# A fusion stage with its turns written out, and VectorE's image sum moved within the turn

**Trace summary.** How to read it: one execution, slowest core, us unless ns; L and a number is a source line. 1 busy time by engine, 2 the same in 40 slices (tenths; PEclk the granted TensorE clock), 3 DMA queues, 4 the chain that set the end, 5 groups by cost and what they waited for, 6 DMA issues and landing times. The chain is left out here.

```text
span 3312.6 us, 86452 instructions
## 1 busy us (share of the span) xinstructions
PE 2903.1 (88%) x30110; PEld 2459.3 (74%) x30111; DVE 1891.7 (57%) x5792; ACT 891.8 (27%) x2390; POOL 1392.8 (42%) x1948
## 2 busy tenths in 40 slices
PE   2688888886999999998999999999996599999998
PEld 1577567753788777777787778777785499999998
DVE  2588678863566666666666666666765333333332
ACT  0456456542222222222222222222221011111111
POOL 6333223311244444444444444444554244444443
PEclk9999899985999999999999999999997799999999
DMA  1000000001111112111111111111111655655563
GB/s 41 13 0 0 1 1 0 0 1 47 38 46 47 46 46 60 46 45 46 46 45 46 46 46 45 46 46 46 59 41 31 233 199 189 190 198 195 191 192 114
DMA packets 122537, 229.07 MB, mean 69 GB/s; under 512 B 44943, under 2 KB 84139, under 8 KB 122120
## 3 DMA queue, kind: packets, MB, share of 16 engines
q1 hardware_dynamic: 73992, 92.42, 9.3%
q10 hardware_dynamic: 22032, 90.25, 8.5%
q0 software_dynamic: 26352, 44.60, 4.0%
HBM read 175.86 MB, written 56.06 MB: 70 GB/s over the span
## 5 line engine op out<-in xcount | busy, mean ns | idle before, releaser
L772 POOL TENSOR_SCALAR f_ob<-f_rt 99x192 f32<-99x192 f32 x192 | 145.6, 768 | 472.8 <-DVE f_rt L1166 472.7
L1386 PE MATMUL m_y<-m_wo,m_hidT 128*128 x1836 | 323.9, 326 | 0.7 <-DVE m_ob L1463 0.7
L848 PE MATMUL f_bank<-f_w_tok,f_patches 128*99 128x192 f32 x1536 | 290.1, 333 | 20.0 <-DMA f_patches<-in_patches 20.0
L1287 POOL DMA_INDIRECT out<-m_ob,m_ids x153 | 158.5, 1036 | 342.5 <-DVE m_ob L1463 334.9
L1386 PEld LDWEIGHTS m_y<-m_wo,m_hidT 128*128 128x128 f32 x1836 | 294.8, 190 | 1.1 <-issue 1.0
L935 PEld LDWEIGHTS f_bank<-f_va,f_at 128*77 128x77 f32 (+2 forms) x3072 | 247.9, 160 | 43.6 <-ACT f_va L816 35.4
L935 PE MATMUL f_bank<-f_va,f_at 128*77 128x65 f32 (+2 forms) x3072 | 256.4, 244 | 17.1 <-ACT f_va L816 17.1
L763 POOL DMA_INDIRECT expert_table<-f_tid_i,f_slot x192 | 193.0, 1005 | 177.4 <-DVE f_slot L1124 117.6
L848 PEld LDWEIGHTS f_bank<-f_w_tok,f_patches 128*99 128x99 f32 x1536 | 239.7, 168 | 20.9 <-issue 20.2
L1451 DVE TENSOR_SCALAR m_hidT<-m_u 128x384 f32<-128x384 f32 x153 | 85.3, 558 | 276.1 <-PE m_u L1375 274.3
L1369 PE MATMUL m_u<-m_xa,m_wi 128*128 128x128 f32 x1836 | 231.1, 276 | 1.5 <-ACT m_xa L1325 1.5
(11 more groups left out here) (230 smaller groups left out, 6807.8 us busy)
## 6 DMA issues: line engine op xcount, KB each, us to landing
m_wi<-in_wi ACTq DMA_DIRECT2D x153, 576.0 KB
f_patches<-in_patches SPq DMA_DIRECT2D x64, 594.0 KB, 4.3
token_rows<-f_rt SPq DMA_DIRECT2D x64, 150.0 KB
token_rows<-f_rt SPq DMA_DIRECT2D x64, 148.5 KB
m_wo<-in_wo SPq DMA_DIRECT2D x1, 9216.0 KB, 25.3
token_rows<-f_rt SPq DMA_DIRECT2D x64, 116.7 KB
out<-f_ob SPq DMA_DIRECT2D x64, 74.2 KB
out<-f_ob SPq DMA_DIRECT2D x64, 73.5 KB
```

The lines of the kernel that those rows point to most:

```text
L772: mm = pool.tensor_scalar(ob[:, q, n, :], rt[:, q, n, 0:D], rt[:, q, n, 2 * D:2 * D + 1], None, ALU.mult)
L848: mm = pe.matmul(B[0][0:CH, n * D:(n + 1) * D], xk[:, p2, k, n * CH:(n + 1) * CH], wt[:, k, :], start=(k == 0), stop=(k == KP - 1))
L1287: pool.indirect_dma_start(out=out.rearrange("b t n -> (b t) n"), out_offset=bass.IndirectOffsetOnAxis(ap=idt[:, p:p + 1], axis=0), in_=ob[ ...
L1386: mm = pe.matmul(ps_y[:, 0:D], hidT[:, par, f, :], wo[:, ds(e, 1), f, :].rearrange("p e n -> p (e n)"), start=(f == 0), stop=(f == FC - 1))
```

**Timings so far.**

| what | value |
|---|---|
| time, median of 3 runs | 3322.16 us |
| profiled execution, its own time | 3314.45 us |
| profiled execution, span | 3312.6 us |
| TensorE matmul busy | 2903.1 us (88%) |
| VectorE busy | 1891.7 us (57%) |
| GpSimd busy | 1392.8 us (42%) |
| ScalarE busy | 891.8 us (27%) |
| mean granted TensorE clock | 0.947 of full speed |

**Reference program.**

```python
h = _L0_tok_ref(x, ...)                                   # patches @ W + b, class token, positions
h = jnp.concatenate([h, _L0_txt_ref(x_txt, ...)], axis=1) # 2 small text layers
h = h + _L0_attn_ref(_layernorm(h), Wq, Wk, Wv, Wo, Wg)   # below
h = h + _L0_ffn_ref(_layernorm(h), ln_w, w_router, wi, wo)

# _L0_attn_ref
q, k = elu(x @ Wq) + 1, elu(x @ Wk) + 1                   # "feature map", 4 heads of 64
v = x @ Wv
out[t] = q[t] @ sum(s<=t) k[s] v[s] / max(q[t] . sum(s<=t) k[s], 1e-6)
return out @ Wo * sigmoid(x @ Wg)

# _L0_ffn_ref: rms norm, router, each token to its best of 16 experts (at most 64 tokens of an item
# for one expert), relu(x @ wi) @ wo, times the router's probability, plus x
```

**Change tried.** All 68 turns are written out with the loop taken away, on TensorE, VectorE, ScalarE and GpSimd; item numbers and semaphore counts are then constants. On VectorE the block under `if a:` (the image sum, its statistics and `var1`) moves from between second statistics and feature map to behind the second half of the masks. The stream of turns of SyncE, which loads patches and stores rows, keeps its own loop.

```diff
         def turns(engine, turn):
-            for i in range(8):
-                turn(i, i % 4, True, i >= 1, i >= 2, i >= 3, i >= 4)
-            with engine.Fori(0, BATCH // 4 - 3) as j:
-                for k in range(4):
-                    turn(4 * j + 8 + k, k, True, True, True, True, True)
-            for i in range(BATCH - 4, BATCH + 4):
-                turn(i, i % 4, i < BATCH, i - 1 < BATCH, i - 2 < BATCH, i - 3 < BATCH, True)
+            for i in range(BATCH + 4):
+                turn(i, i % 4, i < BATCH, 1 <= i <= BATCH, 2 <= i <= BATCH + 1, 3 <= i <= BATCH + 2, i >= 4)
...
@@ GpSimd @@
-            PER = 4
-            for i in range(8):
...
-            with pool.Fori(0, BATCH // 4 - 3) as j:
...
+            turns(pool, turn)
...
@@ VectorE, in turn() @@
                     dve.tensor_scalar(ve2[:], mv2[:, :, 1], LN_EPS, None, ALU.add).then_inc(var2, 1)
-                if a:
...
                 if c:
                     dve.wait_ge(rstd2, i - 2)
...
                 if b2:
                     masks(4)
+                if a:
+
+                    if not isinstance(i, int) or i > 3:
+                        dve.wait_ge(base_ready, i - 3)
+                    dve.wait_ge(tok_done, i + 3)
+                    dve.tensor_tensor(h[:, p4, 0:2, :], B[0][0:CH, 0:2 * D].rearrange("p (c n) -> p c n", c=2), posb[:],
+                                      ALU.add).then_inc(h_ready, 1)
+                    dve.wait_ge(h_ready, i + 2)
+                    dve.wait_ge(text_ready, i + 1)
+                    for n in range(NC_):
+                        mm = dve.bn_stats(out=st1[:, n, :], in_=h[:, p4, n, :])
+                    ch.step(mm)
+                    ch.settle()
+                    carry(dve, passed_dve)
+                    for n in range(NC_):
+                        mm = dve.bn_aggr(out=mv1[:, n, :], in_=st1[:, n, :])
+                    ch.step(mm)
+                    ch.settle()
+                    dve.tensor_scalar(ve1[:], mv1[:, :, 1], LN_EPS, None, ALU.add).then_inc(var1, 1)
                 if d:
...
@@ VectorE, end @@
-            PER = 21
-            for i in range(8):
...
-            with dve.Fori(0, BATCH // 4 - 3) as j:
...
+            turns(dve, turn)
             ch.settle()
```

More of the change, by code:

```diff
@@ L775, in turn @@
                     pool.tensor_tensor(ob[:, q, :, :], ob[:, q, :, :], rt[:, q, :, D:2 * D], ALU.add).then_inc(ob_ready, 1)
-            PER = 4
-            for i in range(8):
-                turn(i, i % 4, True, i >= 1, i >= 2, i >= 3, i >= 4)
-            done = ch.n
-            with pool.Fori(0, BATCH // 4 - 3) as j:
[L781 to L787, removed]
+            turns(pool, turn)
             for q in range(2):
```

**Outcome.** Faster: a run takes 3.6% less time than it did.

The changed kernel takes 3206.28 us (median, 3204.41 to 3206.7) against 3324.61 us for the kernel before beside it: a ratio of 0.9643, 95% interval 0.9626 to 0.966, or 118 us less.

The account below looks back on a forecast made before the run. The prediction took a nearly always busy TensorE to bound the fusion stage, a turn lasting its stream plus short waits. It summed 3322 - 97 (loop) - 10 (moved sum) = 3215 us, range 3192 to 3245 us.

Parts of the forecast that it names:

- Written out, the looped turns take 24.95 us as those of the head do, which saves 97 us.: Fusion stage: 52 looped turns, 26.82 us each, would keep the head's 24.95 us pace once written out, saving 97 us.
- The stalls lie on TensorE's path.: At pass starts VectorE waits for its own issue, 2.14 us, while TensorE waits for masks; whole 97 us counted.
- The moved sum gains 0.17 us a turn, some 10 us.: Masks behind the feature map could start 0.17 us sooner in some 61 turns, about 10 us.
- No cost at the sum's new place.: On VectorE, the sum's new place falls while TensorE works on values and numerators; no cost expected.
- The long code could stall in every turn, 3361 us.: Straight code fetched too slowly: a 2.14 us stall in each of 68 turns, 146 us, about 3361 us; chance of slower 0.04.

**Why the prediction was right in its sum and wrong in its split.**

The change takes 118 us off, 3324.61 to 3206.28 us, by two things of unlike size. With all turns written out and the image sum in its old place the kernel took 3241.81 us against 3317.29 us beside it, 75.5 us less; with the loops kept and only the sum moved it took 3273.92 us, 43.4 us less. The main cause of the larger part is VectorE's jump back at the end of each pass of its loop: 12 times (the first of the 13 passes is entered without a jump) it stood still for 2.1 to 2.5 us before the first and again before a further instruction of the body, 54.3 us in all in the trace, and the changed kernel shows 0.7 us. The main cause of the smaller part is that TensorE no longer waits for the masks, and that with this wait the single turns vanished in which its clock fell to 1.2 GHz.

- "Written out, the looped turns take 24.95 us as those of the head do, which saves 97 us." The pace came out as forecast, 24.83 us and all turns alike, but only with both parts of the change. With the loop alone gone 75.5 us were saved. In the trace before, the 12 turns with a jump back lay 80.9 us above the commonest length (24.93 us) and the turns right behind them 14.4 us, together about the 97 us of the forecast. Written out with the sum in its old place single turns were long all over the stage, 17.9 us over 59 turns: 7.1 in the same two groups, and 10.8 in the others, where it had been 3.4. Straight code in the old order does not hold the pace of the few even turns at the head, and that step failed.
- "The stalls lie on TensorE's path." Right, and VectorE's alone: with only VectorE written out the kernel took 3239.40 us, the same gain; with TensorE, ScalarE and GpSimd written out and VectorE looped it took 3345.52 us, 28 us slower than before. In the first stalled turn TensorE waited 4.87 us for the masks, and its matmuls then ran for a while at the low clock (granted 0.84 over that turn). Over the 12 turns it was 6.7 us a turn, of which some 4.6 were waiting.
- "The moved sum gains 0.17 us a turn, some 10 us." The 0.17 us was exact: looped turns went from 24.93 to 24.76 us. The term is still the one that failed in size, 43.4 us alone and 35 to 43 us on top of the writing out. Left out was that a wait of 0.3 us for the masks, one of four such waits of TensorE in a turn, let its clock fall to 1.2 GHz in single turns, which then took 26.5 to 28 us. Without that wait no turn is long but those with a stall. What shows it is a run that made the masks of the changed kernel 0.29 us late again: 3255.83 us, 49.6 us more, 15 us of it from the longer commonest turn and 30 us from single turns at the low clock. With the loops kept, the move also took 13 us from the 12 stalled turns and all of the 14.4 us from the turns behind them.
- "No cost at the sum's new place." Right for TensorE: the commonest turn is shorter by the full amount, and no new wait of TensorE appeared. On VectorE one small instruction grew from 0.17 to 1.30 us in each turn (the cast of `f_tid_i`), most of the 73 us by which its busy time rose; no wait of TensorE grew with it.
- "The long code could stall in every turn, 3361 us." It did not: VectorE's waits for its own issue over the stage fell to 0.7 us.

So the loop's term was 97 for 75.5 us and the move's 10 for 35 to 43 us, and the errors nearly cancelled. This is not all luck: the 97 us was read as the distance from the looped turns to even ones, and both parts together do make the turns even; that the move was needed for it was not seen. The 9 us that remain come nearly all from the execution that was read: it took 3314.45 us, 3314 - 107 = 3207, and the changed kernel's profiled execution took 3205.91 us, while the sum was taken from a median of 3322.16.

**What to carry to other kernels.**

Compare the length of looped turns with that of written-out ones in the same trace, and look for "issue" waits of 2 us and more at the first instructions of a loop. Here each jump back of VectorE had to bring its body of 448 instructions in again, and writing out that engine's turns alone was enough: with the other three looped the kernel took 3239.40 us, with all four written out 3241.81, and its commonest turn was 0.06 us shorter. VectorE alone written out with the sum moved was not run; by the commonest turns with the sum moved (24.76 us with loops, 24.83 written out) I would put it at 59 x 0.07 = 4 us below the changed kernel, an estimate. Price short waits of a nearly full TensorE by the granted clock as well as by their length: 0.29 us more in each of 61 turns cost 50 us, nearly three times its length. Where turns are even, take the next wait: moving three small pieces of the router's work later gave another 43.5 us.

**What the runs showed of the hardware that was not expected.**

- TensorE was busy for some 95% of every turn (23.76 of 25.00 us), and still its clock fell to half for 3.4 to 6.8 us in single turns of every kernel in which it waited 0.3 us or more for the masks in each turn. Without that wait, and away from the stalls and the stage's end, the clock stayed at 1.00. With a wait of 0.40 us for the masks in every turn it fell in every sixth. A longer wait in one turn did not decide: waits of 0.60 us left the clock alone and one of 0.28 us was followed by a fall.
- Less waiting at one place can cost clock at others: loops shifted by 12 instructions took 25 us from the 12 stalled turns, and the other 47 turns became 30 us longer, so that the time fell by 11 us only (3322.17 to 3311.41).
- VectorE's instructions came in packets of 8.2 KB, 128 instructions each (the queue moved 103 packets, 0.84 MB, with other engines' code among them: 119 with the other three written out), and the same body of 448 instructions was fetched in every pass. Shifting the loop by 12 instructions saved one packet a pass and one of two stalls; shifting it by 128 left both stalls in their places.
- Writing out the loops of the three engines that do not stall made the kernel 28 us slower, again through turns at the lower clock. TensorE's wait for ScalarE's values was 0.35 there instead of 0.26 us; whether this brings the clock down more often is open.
==
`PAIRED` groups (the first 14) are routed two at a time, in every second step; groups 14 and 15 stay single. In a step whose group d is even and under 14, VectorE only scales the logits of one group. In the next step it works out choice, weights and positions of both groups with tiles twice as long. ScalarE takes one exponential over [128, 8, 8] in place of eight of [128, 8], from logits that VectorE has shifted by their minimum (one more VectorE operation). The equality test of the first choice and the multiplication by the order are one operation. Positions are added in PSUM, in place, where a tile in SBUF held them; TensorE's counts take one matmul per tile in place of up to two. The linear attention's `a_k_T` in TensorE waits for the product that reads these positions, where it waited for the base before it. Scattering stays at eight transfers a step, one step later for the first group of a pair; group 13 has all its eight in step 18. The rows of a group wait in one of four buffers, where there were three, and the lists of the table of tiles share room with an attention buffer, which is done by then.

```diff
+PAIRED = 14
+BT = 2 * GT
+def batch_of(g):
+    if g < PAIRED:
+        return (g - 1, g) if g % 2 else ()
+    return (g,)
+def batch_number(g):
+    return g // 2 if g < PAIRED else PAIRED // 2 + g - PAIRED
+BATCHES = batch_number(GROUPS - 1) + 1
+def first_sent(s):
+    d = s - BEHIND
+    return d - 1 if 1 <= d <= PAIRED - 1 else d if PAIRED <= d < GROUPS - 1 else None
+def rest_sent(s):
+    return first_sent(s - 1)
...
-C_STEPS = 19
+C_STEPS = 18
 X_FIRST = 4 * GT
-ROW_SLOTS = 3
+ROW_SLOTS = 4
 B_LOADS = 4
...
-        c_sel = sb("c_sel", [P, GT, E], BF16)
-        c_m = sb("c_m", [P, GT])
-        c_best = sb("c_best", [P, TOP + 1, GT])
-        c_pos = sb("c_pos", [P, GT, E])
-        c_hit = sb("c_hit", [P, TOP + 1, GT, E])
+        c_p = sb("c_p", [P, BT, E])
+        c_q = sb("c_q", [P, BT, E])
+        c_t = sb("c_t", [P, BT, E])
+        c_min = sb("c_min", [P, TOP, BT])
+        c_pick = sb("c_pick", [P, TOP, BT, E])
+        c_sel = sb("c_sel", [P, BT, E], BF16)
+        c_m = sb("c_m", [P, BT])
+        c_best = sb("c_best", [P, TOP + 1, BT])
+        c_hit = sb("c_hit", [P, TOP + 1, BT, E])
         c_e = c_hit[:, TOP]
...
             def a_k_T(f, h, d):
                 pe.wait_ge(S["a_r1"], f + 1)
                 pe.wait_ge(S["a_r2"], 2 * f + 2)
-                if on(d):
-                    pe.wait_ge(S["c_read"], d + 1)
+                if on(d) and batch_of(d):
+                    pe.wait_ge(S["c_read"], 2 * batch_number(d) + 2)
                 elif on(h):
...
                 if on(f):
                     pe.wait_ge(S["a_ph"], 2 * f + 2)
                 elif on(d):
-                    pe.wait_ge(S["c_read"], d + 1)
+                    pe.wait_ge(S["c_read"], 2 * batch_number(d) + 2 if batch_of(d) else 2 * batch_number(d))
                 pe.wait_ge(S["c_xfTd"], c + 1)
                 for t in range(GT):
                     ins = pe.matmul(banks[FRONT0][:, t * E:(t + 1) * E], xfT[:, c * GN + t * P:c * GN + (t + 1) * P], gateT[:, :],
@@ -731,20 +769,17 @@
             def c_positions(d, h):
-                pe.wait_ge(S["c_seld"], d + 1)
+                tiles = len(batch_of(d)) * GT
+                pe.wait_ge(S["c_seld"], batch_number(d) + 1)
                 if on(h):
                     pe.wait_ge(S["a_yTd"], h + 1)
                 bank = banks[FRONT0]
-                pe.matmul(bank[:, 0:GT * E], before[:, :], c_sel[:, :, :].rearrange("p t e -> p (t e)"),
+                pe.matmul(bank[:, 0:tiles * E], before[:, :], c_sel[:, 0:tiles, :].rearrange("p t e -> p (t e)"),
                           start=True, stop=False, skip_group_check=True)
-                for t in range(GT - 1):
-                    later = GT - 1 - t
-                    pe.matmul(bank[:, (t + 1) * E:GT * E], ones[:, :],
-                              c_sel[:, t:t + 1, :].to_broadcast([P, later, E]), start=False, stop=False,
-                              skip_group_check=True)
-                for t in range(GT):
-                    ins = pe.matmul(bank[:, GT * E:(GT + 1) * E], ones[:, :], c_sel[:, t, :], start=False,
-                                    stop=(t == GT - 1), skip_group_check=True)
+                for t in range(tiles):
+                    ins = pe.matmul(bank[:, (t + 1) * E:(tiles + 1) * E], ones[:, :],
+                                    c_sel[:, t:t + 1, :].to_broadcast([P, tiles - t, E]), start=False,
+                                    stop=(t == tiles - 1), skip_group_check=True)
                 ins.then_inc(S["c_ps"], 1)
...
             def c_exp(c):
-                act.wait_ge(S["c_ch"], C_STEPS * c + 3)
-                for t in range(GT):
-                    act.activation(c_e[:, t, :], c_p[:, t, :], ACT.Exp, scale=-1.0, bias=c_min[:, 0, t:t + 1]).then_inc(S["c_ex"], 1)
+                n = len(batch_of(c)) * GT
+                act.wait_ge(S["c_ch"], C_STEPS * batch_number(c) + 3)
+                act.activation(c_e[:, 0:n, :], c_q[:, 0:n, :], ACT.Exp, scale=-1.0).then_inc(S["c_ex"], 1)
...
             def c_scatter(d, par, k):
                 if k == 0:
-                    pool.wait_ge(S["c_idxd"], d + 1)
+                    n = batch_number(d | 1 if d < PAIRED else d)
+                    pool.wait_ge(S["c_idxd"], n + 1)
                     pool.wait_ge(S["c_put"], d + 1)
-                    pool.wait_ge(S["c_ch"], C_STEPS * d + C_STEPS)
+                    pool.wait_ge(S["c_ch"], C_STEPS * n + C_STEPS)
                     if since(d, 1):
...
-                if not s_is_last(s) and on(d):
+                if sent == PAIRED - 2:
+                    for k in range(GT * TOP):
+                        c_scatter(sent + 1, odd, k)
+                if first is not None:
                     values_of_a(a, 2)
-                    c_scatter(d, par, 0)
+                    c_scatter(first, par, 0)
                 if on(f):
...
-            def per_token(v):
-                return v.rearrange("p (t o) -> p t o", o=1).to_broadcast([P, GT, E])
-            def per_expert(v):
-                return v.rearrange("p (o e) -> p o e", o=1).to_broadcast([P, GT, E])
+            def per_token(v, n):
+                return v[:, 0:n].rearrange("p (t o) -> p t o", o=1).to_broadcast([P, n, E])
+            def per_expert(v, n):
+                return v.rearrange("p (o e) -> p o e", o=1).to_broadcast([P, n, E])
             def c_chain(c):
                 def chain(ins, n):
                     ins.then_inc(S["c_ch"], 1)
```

**Exercise requirements:**
Every line of the material that includes the word "carry" needs to be copied.

**Output of the exercise:**
+                    carry(dve, passed_dve)
**What to carry to other kernels.**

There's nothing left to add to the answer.